Your response should contain every line from the data below that holds the string "freqs".
━━━ Records to use
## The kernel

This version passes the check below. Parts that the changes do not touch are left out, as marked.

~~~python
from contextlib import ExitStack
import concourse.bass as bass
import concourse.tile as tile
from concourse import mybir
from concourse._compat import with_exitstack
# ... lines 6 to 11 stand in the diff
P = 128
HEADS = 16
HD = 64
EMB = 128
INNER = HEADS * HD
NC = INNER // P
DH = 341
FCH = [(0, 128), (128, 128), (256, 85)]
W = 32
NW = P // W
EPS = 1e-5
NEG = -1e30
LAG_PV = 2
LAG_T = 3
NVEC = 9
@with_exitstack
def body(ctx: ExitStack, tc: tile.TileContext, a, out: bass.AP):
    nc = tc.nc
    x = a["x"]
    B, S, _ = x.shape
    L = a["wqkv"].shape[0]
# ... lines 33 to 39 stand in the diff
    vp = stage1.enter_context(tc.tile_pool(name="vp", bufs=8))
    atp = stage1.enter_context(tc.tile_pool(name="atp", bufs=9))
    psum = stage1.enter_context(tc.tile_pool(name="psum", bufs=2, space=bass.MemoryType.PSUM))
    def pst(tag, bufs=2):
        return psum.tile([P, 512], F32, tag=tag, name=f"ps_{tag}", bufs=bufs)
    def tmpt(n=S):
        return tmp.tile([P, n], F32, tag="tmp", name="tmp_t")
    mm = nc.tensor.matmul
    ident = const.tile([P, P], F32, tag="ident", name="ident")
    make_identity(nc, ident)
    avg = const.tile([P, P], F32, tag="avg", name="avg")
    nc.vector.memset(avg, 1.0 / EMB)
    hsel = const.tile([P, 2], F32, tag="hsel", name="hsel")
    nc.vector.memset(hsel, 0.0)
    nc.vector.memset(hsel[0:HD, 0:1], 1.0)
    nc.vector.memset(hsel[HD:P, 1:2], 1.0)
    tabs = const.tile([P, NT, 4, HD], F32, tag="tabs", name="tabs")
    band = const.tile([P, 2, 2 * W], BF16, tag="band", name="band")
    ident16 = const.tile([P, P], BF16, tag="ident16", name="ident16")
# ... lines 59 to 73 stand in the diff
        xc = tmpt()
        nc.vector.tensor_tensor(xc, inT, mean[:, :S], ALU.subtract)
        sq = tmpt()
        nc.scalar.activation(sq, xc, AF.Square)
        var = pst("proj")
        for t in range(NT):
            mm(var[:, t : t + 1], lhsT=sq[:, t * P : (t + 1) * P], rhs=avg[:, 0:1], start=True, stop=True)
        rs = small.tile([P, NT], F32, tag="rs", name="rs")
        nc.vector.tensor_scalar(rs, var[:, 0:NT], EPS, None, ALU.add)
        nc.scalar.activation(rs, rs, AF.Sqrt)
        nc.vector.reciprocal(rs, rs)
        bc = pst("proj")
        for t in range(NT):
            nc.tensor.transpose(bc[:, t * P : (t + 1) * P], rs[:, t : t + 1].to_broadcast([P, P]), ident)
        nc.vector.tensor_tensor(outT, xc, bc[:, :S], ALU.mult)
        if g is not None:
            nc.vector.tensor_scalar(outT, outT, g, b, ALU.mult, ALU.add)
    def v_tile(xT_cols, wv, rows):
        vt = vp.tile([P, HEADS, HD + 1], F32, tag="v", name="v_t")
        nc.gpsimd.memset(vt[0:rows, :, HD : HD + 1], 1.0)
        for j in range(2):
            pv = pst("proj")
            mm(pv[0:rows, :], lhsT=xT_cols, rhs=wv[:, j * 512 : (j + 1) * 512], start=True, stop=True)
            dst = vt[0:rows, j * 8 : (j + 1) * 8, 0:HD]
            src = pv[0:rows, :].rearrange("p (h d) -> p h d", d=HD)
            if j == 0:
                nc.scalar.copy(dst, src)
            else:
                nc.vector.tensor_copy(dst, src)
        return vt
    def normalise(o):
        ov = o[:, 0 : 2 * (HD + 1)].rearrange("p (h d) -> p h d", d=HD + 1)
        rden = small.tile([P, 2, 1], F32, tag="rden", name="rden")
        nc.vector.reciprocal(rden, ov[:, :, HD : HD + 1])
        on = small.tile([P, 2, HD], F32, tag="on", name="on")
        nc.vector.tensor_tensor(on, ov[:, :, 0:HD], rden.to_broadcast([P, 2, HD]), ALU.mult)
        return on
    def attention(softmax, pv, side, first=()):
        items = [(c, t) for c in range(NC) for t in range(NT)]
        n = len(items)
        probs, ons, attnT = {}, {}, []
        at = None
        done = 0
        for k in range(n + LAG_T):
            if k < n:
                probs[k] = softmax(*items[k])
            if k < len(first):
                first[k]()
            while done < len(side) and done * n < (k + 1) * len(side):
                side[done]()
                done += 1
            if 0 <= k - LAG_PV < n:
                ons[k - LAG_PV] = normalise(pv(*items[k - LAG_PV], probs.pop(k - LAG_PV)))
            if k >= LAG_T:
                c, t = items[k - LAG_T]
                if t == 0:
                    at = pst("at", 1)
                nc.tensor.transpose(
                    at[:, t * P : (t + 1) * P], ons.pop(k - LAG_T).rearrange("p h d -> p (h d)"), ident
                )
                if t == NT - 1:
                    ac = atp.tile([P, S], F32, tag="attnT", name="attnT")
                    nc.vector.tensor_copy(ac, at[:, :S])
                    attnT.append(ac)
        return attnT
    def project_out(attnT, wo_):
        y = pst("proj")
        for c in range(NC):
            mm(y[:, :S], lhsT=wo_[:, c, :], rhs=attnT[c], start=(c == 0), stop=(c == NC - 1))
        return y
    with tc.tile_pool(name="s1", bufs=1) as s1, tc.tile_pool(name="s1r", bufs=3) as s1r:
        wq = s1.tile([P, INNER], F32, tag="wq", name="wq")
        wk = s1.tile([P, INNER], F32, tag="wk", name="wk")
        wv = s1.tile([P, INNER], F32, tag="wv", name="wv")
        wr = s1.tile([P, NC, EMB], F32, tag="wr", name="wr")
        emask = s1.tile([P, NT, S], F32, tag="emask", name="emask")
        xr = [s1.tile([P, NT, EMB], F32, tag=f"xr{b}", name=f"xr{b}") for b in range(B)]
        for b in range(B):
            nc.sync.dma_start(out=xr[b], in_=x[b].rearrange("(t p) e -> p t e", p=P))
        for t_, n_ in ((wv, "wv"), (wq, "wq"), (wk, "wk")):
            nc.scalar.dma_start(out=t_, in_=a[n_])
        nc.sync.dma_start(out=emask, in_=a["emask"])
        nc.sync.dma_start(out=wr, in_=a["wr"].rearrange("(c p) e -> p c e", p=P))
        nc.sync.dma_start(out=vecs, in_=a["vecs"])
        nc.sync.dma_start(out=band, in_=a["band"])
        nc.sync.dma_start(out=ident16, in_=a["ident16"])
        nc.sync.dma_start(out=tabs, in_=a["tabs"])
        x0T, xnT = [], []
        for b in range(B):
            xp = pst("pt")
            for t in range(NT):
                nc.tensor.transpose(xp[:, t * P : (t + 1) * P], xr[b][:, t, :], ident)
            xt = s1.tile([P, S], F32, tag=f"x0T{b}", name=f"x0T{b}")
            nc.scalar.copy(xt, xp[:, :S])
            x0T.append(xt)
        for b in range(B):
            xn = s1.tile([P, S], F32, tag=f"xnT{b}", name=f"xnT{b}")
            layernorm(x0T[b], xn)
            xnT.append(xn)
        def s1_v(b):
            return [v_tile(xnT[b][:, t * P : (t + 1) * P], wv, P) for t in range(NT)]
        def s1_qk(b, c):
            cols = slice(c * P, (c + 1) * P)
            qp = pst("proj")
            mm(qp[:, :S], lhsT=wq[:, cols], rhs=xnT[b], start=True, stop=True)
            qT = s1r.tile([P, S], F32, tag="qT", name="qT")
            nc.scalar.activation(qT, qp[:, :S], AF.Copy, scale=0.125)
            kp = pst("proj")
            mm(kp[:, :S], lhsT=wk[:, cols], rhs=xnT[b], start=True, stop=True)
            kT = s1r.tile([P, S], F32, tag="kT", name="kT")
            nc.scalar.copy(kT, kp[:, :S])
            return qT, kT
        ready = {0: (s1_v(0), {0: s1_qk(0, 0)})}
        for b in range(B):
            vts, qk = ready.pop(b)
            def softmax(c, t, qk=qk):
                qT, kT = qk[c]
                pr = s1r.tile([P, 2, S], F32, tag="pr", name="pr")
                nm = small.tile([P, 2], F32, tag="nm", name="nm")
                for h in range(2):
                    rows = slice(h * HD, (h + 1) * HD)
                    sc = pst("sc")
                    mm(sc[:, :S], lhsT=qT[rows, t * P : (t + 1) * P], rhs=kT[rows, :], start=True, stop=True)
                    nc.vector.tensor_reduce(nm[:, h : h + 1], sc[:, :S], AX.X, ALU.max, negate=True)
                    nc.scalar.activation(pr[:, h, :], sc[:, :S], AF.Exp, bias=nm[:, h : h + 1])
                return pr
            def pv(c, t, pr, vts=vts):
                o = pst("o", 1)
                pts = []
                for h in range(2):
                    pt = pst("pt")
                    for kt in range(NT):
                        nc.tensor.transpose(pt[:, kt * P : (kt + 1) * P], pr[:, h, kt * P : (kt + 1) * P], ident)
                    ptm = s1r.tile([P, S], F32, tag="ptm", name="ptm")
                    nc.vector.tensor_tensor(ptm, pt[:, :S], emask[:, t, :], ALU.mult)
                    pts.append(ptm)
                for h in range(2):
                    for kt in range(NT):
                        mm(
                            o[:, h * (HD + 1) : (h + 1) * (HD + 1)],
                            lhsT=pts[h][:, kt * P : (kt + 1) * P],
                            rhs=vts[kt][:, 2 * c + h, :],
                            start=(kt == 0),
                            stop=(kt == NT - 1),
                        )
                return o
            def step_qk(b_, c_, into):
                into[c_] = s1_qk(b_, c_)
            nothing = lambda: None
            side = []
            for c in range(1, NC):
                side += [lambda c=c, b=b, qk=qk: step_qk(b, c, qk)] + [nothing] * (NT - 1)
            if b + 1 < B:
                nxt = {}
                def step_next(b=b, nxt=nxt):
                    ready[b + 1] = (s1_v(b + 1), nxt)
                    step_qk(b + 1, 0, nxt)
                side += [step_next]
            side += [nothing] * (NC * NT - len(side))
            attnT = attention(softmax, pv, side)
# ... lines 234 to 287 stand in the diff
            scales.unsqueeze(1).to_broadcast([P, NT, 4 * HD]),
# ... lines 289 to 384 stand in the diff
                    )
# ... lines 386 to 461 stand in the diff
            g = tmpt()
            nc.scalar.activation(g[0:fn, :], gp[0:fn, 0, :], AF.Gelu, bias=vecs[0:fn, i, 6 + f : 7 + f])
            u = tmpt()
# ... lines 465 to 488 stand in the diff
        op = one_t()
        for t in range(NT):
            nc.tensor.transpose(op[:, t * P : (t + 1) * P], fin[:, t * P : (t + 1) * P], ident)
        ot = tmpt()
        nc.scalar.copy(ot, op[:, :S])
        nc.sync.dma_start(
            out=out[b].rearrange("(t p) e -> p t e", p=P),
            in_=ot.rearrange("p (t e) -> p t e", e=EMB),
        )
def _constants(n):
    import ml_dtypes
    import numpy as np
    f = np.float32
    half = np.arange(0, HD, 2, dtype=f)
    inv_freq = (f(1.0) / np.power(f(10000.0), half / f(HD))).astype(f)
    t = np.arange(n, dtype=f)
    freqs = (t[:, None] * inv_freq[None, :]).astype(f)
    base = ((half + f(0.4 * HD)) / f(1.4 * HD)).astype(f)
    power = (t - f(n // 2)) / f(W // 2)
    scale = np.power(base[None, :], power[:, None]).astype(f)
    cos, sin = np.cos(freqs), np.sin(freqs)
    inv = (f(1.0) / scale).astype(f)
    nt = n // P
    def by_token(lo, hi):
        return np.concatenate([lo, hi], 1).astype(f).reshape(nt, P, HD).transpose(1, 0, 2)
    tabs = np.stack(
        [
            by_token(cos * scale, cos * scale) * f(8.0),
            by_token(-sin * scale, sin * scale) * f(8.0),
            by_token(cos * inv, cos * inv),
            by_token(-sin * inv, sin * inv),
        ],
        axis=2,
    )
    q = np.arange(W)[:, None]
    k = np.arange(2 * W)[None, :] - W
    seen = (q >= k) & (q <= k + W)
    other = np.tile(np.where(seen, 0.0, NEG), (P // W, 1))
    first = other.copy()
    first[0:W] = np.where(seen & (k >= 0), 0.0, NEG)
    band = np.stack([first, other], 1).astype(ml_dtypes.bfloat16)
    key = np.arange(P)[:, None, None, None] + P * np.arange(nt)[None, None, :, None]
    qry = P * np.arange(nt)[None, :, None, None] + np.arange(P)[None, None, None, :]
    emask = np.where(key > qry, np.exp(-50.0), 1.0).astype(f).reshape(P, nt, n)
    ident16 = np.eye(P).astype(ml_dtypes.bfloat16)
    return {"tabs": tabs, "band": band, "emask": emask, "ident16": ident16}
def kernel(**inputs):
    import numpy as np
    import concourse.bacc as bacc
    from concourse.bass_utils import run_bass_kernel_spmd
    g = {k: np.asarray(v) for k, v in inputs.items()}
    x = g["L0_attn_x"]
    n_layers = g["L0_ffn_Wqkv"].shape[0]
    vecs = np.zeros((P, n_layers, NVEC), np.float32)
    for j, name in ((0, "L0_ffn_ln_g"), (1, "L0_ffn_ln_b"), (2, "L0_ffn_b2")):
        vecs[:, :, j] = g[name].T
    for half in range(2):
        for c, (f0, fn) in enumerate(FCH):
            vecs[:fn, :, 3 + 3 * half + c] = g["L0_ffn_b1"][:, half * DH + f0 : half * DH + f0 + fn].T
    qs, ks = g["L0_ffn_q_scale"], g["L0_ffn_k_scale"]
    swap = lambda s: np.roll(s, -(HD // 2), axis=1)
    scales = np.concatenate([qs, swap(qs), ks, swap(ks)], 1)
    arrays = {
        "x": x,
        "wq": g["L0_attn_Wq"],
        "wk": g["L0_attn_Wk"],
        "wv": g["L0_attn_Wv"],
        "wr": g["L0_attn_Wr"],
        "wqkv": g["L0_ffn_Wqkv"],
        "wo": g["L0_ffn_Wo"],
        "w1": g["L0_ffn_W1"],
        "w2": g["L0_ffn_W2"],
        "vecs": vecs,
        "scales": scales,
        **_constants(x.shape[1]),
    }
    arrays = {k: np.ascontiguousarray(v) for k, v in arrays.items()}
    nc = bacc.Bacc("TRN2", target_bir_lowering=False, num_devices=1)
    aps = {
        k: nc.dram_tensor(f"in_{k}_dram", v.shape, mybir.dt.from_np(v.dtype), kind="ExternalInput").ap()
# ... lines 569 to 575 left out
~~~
━━━━━━
▶ [Solution to the exercise]:
    freqs = (t[:, None] * inv_freq[None, :]).astype(f)
    cos, sin = np.cos(freqs), np.sin(freqs)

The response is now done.